- Multiphase flow -- Mathematical models,
- Reynolds stress -- Mathematical models

In multifluid multiphase flow models, the velocity of each phase is determined by its own momentum equation, which is coupled to the other phases by pairwise interphase drag forces proportional to velocity differences. When the drag coefficients are large, the phase velocities become nearly equal and the relative motion of the phases becomes diffusional rather than inertial. The multifluid momentum equations then reduce to a single momentum equation for the mixture and a system of linear relations that determine the small residual velocity differences between the phases. We derive such diffusional relations in a very general form that applies to nearly all multiphase flow models of this type.
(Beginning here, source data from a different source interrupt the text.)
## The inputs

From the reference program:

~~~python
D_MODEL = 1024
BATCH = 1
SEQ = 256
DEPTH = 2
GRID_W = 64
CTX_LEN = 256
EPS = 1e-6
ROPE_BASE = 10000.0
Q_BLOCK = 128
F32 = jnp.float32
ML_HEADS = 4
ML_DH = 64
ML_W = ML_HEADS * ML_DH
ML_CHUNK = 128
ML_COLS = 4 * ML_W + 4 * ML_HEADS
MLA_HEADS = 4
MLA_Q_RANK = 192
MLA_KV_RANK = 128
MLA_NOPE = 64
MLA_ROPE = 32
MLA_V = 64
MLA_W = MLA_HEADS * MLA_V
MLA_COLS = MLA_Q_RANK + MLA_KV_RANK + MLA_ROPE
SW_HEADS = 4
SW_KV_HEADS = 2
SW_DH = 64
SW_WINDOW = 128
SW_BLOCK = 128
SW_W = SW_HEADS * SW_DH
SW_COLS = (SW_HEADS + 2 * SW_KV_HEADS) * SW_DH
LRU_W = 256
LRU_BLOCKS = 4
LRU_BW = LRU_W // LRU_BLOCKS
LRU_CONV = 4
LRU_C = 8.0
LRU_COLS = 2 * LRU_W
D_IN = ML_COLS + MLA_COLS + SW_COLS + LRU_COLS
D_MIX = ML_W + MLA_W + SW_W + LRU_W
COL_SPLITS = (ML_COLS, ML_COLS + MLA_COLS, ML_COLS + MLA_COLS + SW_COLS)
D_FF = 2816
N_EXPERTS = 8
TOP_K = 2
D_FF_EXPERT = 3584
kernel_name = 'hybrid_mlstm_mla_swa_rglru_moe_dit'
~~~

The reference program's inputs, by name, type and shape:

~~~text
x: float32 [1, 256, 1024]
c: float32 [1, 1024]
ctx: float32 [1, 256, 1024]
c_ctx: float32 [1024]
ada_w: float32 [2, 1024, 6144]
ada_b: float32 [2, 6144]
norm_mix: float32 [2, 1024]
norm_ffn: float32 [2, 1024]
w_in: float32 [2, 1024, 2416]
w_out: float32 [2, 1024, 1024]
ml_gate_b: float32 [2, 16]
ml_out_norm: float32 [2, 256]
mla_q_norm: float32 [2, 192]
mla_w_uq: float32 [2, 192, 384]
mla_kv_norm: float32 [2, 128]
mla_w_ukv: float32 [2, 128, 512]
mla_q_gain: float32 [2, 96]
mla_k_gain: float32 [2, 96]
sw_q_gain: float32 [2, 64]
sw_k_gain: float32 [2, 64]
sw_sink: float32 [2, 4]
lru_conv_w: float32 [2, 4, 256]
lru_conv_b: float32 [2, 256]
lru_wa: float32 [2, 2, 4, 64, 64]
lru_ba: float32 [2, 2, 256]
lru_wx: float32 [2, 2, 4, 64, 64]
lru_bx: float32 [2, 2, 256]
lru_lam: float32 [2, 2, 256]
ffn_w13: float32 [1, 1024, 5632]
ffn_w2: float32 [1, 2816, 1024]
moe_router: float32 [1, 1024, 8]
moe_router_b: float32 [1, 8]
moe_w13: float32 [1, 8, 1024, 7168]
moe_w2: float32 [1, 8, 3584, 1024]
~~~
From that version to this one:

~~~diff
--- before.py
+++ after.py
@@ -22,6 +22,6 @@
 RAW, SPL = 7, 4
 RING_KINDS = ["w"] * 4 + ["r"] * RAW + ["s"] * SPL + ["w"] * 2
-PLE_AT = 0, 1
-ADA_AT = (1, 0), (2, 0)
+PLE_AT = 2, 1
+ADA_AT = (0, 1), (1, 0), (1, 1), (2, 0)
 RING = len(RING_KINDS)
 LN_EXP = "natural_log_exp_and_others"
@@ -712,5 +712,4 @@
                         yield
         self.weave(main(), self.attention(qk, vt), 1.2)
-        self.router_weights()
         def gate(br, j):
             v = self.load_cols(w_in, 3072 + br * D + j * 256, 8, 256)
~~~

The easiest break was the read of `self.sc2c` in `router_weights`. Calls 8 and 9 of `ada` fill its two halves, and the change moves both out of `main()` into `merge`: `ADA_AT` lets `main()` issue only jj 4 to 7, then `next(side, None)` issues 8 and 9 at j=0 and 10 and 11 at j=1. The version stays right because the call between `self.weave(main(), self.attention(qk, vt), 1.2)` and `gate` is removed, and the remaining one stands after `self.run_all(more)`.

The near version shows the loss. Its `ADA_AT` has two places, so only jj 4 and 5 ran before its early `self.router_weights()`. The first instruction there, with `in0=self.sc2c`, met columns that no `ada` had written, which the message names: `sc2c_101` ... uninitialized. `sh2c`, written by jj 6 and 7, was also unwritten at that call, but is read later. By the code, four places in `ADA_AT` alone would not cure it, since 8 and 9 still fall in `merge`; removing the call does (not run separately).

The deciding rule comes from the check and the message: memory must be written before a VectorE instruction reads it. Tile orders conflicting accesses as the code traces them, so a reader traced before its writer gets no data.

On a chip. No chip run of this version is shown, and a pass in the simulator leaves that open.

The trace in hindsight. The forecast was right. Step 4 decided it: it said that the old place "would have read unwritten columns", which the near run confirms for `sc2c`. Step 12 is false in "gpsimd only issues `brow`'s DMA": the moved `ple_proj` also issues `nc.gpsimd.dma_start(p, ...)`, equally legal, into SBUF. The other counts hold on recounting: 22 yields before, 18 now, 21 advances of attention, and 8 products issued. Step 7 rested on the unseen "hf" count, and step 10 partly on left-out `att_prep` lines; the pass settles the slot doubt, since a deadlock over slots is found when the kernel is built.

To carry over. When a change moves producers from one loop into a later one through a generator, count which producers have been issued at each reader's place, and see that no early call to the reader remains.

The simplest such models then reduce to 'drift flux' models that exhibit pressure diffusion but not ordinary (Fick's law) diffusion driven by concentration gradients. The question then arises of how to consistently account for turbulent concentration diffusion in models of this type. This question is resolved by specializing the general diffusional relations to a rather typical single-pressure multiphase flow model which includes turbulent momentum transport due to Reynolds stresses. This special case serves as a paradigm which illustrates that (a) turbulent concentration diffusion in multiphase flow is a direct consequence of the isotropic (turbulent pressure) part of the Reynolds stresses, provided the latter are expressed in their proper divergence form; and (b) the order of magnitude of the resulting turbulent diffusivities is just what one would anticipate on dimensional grounds. Properly formulated models of this type therefore automatically include turbulent concentration diffusion, and consequently require no further additions or modifications to introduce it.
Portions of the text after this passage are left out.